MOPS-PRM is proposed, a roadmap-based motion planner that integrates the perception cost of observing multiple objects or humans directly into motion planning for high-DoF robots, and is extensively validated in both simulated and real-world experiments.

Abstract

It will be increasingly common for robots to operate in cluttered human-centered environments such as homes, workplaces, and hospitals, where the robot is often tasked to maintain perception constraints, such as monitoring people or multiple objects, for safety and reliability while executing its task. However, existing perception-aware approaches typically focus on low-degree-of-freedom (DoF) systems or only consider a single object in the context of high-DoF robots. This motivates us to consider the problem of perception-aware motion planning for high-DoF robots that accounts for multi-object monitoring constraints.
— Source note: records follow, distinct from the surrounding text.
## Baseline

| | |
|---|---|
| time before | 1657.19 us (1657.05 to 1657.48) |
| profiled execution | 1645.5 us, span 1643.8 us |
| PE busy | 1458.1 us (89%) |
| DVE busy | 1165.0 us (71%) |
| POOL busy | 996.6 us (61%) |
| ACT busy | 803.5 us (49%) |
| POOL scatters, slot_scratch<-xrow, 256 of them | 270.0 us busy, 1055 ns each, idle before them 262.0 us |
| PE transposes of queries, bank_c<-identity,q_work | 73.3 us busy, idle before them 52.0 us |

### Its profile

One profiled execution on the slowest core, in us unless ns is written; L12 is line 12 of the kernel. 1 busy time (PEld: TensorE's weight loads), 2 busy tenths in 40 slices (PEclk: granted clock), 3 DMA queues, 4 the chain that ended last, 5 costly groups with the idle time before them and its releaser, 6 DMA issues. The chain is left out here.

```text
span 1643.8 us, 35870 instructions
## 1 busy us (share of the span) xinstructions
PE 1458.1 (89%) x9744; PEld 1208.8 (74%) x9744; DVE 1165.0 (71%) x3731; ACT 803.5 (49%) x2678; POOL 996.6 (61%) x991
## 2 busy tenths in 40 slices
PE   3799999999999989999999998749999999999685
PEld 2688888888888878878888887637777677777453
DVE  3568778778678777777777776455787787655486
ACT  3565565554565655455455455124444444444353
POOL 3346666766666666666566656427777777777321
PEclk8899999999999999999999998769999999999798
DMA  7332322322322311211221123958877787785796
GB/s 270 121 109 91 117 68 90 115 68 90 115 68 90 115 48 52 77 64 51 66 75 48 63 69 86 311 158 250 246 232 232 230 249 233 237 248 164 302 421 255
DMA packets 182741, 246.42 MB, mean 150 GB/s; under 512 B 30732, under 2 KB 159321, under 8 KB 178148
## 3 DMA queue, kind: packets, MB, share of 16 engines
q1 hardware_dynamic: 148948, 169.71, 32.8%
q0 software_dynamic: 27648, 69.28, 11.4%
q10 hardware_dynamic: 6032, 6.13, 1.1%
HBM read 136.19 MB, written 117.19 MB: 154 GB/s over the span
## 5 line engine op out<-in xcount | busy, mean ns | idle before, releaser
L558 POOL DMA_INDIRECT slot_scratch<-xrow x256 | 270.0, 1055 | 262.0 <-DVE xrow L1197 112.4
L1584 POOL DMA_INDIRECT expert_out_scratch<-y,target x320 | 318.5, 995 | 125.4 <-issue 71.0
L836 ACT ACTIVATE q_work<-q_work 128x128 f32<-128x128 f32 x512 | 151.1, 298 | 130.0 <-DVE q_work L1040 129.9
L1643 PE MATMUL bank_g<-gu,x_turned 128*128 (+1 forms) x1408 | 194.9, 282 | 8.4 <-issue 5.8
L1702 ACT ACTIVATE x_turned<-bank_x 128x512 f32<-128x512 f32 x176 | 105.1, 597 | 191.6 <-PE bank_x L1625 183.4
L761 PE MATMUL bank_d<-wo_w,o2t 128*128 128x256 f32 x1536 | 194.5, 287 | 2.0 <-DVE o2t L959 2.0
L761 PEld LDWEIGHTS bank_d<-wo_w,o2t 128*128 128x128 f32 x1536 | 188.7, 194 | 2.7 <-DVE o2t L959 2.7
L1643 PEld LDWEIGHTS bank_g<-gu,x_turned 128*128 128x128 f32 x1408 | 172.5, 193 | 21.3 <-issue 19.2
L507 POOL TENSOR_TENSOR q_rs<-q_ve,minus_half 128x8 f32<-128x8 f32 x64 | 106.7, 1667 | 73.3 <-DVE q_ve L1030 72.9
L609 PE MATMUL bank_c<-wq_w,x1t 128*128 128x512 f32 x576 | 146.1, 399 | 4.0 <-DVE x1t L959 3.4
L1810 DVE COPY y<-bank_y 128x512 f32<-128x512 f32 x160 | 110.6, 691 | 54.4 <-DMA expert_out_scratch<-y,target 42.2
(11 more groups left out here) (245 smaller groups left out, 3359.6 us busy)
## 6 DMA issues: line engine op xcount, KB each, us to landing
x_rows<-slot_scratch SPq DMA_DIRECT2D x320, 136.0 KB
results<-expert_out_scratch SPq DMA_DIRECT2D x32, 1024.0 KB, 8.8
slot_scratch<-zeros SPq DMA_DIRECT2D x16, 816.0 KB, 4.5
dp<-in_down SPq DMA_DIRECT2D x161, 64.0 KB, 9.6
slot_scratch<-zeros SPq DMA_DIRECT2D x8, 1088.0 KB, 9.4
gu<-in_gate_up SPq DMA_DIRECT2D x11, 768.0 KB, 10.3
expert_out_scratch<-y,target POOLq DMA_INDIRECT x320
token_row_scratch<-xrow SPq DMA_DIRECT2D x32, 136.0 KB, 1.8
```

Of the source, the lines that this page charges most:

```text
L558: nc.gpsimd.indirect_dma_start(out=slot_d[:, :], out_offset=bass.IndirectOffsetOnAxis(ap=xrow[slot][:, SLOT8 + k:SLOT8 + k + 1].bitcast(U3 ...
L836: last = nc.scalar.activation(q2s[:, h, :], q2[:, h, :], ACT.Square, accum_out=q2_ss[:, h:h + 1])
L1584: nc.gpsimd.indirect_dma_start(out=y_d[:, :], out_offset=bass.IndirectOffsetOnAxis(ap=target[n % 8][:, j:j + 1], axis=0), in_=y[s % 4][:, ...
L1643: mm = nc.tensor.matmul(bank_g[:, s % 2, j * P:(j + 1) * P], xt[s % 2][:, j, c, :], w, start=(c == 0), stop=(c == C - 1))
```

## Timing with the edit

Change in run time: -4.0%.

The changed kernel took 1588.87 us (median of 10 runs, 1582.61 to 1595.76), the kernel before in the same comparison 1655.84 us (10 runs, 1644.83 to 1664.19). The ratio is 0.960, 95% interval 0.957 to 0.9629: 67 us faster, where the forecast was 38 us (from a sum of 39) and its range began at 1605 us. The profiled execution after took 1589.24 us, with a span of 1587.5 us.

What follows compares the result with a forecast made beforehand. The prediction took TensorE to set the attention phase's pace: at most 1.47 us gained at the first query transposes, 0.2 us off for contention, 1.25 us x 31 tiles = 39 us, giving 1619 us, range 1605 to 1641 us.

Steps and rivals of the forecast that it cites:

We employ a scene graph representation of the environment, offering a great potential for incorporating long-horizon task and motion planning thanks to its rich semantic and spatial information. However, it does not capture perception-constrained information, such as the viewpoints the user prefers. To address these challenges, we propose MOPS-PRM, a roadmap-based motion planner, that integrates the perception cost of observing multiple objects or humans directly into motion planning for high-DoF robots. The perception cost is embedded to each object as part of a scene graph, and used to selectively sample configurations for roadmap construction, implicitly enforcing the perception constraints. Our method is extensively validated in both simulated and real-world experiments, achieving more than ~36% improvement in the average number of detected objects and ~17% better track rate against other perception-constrained baselines, with comparable planning times and path lengths.
Paper Structure (11 sections, 13 equations, 5 figures, 1 table, 1 algorithm)
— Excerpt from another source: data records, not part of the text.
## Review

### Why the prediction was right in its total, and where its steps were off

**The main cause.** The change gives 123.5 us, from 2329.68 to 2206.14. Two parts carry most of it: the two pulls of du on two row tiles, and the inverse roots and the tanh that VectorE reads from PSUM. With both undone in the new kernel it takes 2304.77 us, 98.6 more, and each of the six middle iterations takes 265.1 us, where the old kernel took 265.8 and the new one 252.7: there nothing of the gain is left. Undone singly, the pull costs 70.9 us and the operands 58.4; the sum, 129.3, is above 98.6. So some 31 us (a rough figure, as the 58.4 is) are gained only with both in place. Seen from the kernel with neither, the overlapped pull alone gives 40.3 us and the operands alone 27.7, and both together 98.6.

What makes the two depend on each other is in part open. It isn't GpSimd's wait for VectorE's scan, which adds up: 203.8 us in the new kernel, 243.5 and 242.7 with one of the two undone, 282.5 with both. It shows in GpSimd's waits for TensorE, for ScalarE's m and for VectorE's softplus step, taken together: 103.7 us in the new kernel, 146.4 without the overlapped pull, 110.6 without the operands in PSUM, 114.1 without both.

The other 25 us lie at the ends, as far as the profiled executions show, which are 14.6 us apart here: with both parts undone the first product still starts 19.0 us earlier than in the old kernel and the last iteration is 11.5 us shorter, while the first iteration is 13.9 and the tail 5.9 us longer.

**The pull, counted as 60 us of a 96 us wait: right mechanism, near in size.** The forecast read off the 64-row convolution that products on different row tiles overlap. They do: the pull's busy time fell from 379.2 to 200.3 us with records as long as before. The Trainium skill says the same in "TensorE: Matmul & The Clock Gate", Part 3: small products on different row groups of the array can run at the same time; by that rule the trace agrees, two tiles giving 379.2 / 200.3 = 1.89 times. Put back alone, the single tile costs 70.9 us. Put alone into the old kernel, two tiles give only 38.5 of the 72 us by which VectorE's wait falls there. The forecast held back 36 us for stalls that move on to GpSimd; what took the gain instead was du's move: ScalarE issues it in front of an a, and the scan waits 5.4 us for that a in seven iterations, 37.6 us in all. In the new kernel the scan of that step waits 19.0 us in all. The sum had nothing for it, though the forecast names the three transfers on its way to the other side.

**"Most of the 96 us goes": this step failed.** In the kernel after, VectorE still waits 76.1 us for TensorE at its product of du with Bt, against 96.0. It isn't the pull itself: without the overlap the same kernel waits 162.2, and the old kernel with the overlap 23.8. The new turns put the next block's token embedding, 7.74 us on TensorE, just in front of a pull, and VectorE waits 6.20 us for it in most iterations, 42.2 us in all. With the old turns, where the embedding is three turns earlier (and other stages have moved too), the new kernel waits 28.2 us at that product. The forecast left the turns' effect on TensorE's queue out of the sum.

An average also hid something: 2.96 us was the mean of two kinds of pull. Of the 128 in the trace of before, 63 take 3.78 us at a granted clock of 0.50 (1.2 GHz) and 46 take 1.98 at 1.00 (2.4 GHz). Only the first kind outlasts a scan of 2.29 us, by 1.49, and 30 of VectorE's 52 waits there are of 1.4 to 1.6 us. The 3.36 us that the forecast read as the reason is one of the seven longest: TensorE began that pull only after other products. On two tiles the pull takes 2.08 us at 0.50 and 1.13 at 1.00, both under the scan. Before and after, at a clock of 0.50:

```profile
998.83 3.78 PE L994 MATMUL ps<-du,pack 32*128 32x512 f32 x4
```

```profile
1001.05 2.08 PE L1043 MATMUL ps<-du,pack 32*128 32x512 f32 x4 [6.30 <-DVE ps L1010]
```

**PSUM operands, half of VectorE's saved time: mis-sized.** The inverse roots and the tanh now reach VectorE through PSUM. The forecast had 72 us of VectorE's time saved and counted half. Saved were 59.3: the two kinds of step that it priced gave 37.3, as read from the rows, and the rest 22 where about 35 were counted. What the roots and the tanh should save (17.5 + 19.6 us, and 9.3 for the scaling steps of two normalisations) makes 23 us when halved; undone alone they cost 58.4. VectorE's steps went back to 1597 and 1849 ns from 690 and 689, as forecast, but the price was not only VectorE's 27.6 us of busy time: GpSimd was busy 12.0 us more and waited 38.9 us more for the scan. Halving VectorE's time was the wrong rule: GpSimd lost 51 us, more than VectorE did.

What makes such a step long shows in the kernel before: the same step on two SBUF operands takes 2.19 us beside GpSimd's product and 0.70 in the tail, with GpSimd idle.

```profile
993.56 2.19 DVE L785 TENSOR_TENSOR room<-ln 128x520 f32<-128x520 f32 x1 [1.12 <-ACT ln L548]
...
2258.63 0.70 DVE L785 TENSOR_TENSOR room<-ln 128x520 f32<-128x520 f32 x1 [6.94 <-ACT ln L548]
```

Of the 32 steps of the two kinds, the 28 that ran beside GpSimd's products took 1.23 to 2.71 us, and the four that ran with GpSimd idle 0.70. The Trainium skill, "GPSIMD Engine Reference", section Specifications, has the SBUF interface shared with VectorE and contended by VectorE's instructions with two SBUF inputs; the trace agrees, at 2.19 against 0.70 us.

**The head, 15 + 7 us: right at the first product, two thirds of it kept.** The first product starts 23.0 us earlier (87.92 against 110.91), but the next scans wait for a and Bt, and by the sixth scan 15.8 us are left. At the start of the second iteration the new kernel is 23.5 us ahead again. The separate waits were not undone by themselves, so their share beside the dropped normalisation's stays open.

This paper contains 11 sections, 13 equations, 5 figures, 1 table, 1 algorithm.

Figures (5)

  • Figure 1: An illustration of our perception-aware motion planner that leverages a scene graph embedded with perception costs to generate a trajectory from a start to a goal, while monitoring three objects of interest. The screen of the monitor is the preferable viewpoint in this scenario.
  • Figure 2: This figure presents the pipeline of our planner. The planner takes the scene graph as input, combining geometric and object-level information with a neural perception cost function to perform multi-object constrained sampling. Sampling is performed (see \ref{['sec:method_multiobject']}) to construct a PRM, which is searched using A* to generate a trajectory that effectively accomplishes perception tasks involving multiple objects along the path.
  • Figure 3: In our simulated benchmarks, the robot moves from a start to a goal in an office environment while monitoring the four screens of the monitors placed on the table. The robot takes the longer path to observe the monitors, where the arrows illustrate the camera orientations. The bottom plot shows the camera pan-tilt joint angles along the trajectory.
  • Figure 4: In this real-robot experiment, the robot plans two different paths with the same start (shown in red) and goal (shown in green) based on a user-specified importance of the two paintings: the yellow path prioritizes painting 1, while the blue path prioritizes painting 2. Both paths start by observing a human with a monitor and end by looking at another human sitting at the table while the middle sections of the paths differ as they prioritize observing different paintings.
  • Figure 5: Performance of MOPS-PRM under varying number of objects and PRM sizes. In the first column, the number of objects is fixed at five. In the second, PRM size is approximately 300 nodes. We report the planning and PRM construction times, and the average number of detections per frame.